Around 2 second scheduler runtime per second, because of the 2 vCPUs.
A neglectable amount of scheduler waiting time.
(3 'yes' CPU hogs)
dsar -H localhost -P 9100 -o cpu-all
hostname time usr nice sys iowait steal irq soft guest gnice idle sch_run sch_wait
localhost:9100:metrics 11:47:17 2.00 0.00 0.00 0.00 0.00 0.00 0.00 0.00 0.00 0.00 2.03 1.03
localhost:9100:metrics 11:47:18 1.99 0.00 0.01 0.00 0.00 0.00 0.00 0.00 0.00 0.00 2.00 1.01
localhost:9100:metrics 11:47:19 1.98 0.00 0.02 0.00 0.00 0.00 0.00 0.00 0.00 0.00 2.00 1.02
localhost:9100:metrics 11:47:20 1.97 0.00 0.03 0.00 0.00 0.00 0.00 0.00 0.00 0.00 2.00 1.01
I do believe with the introduction above, this output will not be a surprise:
Around 2 seconds in user mode time per second, equalling 2 vCPUs.
Around 2 seconds scheduler runtime per second, because of the 2 vCPUs.
Around 1 second scheduler waiting time, because there are 3 running processes and the scheduler can only service 2 running processes at a time.
Conclusion
Lots of people use CPU percentages to understand how busy a system is, which is a very limited way of understanding system busyness because the percentage doesn't tell quantity.
As long as there is available idle time, generally, tasks (which are processes or threads) should be able to run in a CPU quantum/get scheduled immediately. Please mind this is a simplification and might not be true.
Also, lots of people use the load 1/5/15 figures, which is a very limited way of understanding the actual CPU load, and is even more wrong if it's used as an actual representation of the current system load, because it likely isn't, because the load figures cannot react swiftly to a change in load.

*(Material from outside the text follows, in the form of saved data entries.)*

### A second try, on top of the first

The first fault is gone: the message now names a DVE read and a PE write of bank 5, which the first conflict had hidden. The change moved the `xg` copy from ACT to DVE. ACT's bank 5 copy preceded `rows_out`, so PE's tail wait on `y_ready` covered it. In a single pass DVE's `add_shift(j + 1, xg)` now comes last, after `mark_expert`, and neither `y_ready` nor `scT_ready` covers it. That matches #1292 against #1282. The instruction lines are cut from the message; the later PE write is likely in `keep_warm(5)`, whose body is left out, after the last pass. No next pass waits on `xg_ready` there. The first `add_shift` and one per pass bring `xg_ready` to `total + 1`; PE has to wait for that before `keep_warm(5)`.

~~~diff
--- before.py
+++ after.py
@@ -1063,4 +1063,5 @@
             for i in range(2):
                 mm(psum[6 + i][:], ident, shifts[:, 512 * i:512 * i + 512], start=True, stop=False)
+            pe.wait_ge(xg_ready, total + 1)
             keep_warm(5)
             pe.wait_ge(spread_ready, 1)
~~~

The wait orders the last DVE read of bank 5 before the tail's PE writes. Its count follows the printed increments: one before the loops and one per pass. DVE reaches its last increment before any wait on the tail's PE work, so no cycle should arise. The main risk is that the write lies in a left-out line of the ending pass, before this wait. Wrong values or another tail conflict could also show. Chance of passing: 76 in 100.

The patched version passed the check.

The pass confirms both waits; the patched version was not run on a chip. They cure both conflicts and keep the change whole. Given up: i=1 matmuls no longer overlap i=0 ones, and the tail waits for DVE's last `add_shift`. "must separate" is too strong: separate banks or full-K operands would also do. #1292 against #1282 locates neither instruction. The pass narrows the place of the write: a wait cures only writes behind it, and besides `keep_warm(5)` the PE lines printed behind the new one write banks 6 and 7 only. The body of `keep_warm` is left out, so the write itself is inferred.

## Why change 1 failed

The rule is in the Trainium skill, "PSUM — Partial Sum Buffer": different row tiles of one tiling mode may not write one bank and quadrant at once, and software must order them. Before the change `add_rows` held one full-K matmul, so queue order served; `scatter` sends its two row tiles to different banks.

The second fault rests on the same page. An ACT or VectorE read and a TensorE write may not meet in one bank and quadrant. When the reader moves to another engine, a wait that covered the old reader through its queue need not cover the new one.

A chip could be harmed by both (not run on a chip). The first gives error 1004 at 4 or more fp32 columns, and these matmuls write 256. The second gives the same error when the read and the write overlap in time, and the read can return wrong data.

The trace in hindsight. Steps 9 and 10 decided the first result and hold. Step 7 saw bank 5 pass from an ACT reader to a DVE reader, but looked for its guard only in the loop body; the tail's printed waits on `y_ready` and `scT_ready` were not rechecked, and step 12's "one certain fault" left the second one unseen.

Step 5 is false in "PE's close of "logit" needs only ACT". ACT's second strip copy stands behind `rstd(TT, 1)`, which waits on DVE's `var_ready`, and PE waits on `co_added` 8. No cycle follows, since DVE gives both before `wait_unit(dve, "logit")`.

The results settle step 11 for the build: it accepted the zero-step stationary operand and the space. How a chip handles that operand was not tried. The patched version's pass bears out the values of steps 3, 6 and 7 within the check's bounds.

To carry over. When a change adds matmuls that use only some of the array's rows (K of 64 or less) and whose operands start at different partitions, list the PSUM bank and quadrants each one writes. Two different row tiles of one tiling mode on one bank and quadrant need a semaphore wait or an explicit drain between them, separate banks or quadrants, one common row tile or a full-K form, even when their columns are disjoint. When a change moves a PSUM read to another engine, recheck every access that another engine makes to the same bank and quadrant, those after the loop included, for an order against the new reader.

Any use of a number that is created by using two measurements of a counter over time to quantify anything for which the counter was changed more than 1 time is an average, and therefore a calculated indicator, not a fact.
The scheduler statistics, and specifically the scheduler wait statistics are a good representation of the ability of the Linux task scheduler to run at will or indicate load/run queue.
PS1: Graphs
The dsar utility can optionally make graphs of some of the statistics, including CPU usage.
This is a view over time from a 2 vCPU system where I started a 'yes' hog every 5 seconds for 4 times, and then stopped them one by one.
The red line / total cpu shows the total amount of vCPUs.
The light green area shows the amount of user CPU time.
The yellow areas that come out over user CPU time are the slight differences with what the scheduler sees as runtime.
Once two processes were active and a third was started, the queueing for CPU shows itself as scheduler wait time.
For the same period of time, here is a graphical representation of the load statistics:
The load figures do not indicate what actually has been taking place, instead, it shows the different load figures each responding with their own eagerness, for which the 1-minute load average is responding the fastest.
Most of the graph shows it measured a higher load, and thus is increasing the figures, and sometime after the load was gone (!) it shows a decrease. It seems impossible to me to understand the actual system load / CPU pressure from these figures, it is impossible to derive that there have been 4 active processes.
The Linux kernel remarks about the load figure usefulness: Its a silly number but people think its important
PS2: PSI
Recent Linux kernels have a facility that is called 'PSI', which means 'pressure stall information'. The PSI statistics are created to express pressure for CPU, memory and IO.
There are some downsides to PSI: it seems most distributions do not enable PSI by default, so it has to be explicitly turned on. I performed some simple tests and concluded it needs further study to fully understand how pressure introduced to a system shows itself as PSI for CPU, memory and IO, some simple tests did not show what I expected from the PSI statistics.